My zip code (20124) region is about 5 km across, which would be 15  
microseconds in vacuum, and
maybe at most 50 micro seconds in glass. So, you would need  
accuracies at the 10's of microsecond level to specify zip codes.


I can believe that you can measure transmission times down a fiber  
and achieve repeatability at the microsecond level - in fact, I  
remember a Michelson interferometer that they set up at JPL /  
Goldstone that tested
the Sagnac effect in glass, which required substantially better  
repeatibility than that.


But do you really think that you can estimate the router delay on the  
(for example) 9 hops between here and GMU
to better than 1 millisecond each ? (That would imply a 3 millisecond  
rms error if these errors were random and Gaussian, or about 1000 km  
in vacuum, and maybe 500 km error in glass.)


So, I think that this would fail by at least 2 orders of magnitude for
zip codes in a real operational network. Which coast of the US, sure,  
but not much better than that.


Regards
Marshall

On May 15, 2006, at 5:24 PM, [EMAIL PROTECTED] wrote:




The NSA was granted a patent for an IP geo-location technology  
based on triangulation using latency measures.  We played around  
with a similar approach using UDP several years ago and you could  
triangulate to the zip code level or so.  A better way I think than  
the current approaches being discussed.  Not sure if the NSA patent  
is being commercialized or not though.


http://news.com.com/NSA+granted+Net+location-tracking+patent/ 
2100-7348_3-5875953.html




Re: Geo location to IP mapping

2006-05-15 Thread Steven M. Bellovin

On Mon, 15 May 2006 21:49:31 -0400, Marshall Eubanks
[EMAIL PROTECTED] wrote:

 
 I seriously doubt this would work to better than the regional area.
 
 My zip code (20124) region is about 5 km across, which would be 15  
 microseconds in vacuum, and
 maybe at most 50 micro seconds in glass. So, you would need  
 accuracies at the 10's of microsecond level to specify zip codes.
 
 I can believe that you can measure transmission times down a fiber  
 and achieve repeatability at the microsecond level - in fact, I  
 remember a Michelson interferometer that they set up at JPL /  
 Goldstone that tested
 the Sagnac effect in glass, which required substantially better  
 repeatibility than that.
 
 But do you really think that you can estimate the router delay on the  
 (for example) 9 hops between here and GMU
 to better than 1 millisecond each ? (That would imply a 3 millisecond  
 rms error if these errors were random and Gaussian, or about 1000 km  
 in vacuum, and maybe 500 km error in glass.)
 
 So, I think that this would fail by at least 2 orders of magnitude for
 zip codes in a real operational network. Which coast of the US, sure,  
 but not much better than that.

I suspect you can do that; a bigger factor is the link type of the last
hop.  Cable modems, DSL, 802.11 -- they all have characteristic delays.

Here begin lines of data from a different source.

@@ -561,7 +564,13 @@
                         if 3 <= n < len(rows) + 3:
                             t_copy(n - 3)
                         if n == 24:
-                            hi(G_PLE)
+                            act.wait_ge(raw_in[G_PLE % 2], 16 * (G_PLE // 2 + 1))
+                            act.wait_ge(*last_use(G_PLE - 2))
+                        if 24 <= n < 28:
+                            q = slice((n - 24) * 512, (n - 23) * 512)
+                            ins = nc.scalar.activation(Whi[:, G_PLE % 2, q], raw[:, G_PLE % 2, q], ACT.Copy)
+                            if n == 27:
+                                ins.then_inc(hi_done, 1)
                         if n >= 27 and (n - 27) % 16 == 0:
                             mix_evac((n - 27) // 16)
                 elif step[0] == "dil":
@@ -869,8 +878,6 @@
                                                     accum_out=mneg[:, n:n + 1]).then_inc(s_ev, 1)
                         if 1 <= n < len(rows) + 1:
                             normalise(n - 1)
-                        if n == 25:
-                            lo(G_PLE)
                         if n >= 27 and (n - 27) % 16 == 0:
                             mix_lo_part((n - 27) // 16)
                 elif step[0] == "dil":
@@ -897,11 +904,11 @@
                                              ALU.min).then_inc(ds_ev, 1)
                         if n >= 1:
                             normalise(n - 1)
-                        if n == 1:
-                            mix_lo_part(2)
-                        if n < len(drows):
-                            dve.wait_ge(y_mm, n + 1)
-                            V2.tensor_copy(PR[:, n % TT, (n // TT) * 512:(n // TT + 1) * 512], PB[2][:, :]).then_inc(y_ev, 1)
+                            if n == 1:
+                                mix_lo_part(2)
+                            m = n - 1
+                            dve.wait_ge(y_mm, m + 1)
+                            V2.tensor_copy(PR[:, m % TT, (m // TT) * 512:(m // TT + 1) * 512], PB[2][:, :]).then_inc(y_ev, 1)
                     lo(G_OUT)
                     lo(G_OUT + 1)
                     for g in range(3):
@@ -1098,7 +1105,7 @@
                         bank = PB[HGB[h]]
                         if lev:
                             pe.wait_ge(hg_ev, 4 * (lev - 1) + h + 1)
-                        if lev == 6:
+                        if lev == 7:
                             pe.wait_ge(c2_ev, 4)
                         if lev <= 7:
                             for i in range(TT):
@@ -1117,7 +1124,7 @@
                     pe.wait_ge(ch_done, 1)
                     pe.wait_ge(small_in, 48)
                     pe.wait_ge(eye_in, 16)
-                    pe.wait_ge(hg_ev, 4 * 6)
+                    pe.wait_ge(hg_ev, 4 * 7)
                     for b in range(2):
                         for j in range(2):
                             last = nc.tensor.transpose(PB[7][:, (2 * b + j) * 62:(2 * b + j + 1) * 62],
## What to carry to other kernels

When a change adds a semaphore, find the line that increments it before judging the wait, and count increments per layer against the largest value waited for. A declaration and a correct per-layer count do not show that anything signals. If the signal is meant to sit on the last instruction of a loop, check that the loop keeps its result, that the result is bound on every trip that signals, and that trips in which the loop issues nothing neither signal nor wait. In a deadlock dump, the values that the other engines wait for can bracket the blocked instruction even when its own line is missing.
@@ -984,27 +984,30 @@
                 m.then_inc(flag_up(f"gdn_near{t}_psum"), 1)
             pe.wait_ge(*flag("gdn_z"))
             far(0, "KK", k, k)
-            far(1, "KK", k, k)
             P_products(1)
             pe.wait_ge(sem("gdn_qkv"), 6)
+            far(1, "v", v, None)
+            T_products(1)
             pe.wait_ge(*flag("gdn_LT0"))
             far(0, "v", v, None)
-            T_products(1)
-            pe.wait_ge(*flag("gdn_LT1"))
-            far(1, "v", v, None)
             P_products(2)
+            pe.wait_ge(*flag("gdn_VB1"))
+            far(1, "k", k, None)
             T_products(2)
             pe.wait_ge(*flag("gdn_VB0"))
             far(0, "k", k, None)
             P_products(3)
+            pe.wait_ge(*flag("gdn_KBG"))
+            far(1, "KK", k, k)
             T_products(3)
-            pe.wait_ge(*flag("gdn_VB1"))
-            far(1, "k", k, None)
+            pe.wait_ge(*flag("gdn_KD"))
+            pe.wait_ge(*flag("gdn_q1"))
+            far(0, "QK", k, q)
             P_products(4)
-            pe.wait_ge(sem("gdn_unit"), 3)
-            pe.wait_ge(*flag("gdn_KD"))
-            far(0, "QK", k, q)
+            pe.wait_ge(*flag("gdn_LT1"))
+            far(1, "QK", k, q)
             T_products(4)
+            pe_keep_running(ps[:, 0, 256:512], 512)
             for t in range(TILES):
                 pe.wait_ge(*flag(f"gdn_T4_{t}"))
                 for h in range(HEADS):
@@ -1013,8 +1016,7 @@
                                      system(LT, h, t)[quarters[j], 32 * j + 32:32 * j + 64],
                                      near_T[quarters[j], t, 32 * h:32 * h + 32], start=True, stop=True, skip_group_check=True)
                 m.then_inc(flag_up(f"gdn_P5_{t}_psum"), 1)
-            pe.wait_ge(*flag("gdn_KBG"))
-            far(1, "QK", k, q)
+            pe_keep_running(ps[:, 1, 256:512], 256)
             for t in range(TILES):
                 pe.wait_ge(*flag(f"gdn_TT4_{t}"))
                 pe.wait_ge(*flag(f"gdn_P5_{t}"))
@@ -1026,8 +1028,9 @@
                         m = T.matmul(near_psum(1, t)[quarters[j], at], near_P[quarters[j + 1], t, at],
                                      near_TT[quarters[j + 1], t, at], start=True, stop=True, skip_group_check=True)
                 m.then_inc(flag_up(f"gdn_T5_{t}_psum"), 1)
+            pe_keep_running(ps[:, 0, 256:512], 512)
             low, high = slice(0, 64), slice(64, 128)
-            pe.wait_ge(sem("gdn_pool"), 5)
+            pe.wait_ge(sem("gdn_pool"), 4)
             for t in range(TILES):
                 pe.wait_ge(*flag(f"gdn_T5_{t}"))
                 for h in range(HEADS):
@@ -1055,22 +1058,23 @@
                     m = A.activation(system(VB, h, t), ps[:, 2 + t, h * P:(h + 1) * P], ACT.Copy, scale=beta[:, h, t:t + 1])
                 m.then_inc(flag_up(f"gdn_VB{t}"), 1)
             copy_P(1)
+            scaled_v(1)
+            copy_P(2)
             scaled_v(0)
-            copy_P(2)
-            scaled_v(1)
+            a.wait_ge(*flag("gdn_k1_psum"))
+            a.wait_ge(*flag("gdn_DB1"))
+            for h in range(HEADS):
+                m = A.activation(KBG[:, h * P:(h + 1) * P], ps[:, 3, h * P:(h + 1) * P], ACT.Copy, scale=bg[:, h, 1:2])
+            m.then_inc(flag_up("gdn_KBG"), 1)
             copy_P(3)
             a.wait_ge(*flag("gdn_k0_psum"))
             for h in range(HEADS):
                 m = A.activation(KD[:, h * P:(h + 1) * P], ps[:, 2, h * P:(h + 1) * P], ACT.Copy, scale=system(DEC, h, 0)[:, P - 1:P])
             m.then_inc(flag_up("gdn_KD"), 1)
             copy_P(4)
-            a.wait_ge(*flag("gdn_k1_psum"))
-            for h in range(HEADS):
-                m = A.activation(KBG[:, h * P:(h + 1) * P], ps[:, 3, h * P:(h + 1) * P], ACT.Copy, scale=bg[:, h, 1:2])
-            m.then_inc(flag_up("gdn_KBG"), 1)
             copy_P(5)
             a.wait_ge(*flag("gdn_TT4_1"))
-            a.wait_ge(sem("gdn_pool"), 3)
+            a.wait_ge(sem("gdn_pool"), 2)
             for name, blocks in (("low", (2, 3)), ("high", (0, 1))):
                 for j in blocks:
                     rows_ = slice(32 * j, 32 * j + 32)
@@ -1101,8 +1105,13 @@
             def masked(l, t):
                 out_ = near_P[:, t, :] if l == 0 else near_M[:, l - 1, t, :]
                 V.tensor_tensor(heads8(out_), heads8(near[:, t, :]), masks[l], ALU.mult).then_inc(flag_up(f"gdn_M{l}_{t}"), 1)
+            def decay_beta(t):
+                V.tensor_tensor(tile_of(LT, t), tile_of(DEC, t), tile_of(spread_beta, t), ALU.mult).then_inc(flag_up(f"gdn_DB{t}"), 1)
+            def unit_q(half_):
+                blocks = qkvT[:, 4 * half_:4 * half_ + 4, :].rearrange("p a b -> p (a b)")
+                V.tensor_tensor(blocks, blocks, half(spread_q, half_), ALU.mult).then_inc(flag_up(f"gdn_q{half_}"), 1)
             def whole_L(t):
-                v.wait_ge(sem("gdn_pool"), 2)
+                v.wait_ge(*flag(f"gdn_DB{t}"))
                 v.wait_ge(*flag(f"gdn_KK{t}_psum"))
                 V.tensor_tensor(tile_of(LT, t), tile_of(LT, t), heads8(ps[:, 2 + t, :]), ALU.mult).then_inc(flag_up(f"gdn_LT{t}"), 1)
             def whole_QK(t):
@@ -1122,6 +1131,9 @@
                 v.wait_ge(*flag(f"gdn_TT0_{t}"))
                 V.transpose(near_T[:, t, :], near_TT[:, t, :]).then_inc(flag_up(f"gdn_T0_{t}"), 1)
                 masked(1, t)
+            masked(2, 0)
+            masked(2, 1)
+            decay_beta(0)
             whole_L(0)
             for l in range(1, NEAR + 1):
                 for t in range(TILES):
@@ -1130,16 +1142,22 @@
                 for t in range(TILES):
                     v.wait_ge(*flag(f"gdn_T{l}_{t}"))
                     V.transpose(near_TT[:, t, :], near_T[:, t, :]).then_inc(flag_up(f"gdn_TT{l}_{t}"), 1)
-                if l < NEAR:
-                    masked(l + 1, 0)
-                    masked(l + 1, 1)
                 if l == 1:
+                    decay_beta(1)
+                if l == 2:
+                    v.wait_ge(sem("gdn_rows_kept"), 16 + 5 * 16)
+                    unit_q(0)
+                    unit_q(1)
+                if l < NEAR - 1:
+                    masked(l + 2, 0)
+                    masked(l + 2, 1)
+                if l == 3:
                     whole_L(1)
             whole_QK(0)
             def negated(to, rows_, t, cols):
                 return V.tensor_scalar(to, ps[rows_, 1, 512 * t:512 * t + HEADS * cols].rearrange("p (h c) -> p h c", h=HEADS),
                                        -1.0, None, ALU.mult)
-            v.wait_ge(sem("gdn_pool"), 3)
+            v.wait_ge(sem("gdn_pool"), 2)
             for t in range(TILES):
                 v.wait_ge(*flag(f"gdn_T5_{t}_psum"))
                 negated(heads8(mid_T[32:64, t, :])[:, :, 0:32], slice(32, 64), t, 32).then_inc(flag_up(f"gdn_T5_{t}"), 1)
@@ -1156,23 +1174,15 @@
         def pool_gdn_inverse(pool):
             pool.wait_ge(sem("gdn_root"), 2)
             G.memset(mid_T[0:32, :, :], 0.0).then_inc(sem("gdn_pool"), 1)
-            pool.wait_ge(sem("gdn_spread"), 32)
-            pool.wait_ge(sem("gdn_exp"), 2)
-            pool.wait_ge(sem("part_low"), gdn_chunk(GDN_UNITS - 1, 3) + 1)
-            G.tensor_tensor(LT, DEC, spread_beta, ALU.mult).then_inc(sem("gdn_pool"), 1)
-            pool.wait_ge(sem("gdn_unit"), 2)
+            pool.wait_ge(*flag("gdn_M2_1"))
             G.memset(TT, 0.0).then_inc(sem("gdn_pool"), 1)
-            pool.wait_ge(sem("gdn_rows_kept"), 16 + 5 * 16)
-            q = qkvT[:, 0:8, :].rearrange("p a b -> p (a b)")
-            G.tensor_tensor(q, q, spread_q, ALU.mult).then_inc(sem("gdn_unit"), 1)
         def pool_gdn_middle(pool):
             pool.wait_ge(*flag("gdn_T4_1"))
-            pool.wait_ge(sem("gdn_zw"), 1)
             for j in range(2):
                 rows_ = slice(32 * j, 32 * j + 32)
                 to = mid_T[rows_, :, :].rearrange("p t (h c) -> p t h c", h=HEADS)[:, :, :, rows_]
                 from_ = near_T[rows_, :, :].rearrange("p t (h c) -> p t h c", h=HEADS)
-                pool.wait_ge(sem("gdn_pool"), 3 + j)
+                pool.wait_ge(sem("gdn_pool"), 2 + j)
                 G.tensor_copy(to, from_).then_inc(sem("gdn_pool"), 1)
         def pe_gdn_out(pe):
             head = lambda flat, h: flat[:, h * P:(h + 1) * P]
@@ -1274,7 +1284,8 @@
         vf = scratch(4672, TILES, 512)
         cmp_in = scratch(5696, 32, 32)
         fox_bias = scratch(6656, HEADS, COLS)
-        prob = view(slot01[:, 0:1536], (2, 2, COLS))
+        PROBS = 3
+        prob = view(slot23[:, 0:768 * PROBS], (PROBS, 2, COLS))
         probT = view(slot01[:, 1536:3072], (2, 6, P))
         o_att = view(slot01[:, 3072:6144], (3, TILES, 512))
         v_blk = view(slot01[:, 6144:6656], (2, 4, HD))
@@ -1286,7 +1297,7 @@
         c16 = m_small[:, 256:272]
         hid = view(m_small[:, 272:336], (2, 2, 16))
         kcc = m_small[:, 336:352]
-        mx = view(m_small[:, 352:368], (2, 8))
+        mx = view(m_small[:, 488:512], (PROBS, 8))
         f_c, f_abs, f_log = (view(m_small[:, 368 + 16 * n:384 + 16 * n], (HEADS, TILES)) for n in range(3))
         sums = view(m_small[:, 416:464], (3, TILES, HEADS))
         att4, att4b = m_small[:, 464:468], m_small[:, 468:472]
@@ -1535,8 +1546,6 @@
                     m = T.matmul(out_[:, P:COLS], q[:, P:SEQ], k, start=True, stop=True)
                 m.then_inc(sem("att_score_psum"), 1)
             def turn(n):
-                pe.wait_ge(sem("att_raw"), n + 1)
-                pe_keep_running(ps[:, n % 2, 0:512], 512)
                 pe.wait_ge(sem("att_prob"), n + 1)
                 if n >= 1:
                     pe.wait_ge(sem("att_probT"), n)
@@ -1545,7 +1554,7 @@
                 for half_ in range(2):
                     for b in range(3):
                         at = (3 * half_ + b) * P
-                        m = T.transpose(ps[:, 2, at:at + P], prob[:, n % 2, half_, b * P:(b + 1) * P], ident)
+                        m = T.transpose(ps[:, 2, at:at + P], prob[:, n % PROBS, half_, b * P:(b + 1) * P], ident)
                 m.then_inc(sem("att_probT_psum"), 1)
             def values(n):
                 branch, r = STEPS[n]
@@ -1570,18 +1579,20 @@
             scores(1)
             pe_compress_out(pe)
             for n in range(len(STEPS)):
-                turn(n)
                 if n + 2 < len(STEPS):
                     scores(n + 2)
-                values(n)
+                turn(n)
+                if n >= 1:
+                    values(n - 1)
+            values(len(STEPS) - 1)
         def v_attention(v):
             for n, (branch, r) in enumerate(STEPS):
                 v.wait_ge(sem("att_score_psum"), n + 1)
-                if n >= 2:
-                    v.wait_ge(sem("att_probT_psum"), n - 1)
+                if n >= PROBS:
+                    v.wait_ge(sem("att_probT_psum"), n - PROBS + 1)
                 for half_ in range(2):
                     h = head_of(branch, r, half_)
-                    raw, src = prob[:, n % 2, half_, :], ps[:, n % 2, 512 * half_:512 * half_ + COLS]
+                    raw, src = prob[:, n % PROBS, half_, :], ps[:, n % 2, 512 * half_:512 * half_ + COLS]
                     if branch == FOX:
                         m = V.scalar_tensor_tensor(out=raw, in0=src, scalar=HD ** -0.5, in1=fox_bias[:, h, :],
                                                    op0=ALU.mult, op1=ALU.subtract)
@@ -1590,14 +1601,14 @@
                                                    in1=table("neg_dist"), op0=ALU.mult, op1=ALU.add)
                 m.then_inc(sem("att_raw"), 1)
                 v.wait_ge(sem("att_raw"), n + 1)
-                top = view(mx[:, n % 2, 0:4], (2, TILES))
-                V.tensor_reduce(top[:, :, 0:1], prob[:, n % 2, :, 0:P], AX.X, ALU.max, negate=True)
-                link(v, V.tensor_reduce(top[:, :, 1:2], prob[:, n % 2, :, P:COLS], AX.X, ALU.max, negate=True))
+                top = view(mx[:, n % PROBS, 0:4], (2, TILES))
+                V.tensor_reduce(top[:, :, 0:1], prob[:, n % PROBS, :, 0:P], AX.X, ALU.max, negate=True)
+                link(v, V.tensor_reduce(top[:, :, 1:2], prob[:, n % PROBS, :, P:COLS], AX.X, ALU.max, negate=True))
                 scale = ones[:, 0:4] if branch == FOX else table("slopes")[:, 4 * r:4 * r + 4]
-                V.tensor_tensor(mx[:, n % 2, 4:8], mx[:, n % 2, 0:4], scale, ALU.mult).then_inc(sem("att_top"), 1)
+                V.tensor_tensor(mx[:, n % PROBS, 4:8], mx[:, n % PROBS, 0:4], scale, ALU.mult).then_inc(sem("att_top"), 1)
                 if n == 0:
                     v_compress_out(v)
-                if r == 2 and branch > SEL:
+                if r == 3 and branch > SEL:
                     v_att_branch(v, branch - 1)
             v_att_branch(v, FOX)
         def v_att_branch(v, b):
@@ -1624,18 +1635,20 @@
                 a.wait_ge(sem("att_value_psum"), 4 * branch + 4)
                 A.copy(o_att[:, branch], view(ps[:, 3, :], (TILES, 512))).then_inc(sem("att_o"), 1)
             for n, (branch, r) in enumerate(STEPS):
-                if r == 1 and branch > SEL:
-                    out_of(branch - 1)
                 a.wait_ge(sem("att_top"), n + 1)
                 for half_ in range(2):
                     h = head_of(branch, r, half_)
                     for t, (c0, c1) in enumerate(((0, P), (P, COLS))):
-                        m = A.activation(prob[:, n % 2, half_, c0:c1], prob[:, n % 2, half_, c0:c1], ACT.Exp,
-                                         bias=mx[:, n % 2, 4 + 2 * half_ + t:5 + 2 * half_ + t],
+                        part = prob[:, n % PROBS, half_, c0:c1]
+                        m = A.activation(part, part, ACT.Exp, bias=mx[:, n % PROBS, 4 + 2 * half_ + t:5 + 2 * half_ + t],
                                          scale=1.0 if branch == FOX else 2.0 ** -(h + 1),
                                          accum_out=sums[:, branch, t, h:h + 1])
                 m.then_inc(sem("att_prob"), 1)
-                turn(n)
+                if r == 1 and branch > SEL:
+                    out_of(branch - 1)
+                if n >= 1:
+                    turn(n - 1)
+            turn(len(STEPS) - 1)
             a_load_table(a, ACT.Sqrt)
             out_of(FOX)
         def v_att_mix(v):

The important insight is that you care about *minimum* time.  You can lots
of queueing delays and jitter most of the time, as long as you get one
packet through unobstructed.  Send enough probes and you'll make it.

I did some similar work in 1992; see
http://www.cs.columbia.edu/~smb/papers/netmeas.pdf for details.  You
couldn't repeat, today, exactly what I did then, because of the way pings
are handled by modern routers, but I suspect one could find analogous
schemes.  To give one example of what I could tell -- and I was looking at
the per-byte cost -- I was able to determine, from New Jersey, that a
router outside Chicago was misconfigured; the site's backbone Ethernet
should have been on the same card as the serial line (in the days of T-1
interfaces...), because copying the packet across the backplane introduced
a noticeable per-byte delay.

--Steven M. Bellovin, http://www.cs.columbia.edu/~smb


Re: Geo location to IP mapping

2006-05-15 Thread Bill Woodcock

  On Mon, 15 May 2006, Roland Perry wrote:
  http://www.hostip.info/use.html, which looks good, at least from a
  API/ ease of use prespective.
 
 I just tried that, says I'm 100 miles south of where I really am. That's
 quite a long way out in a small country like England.

1.3ms is longer in small countries like England?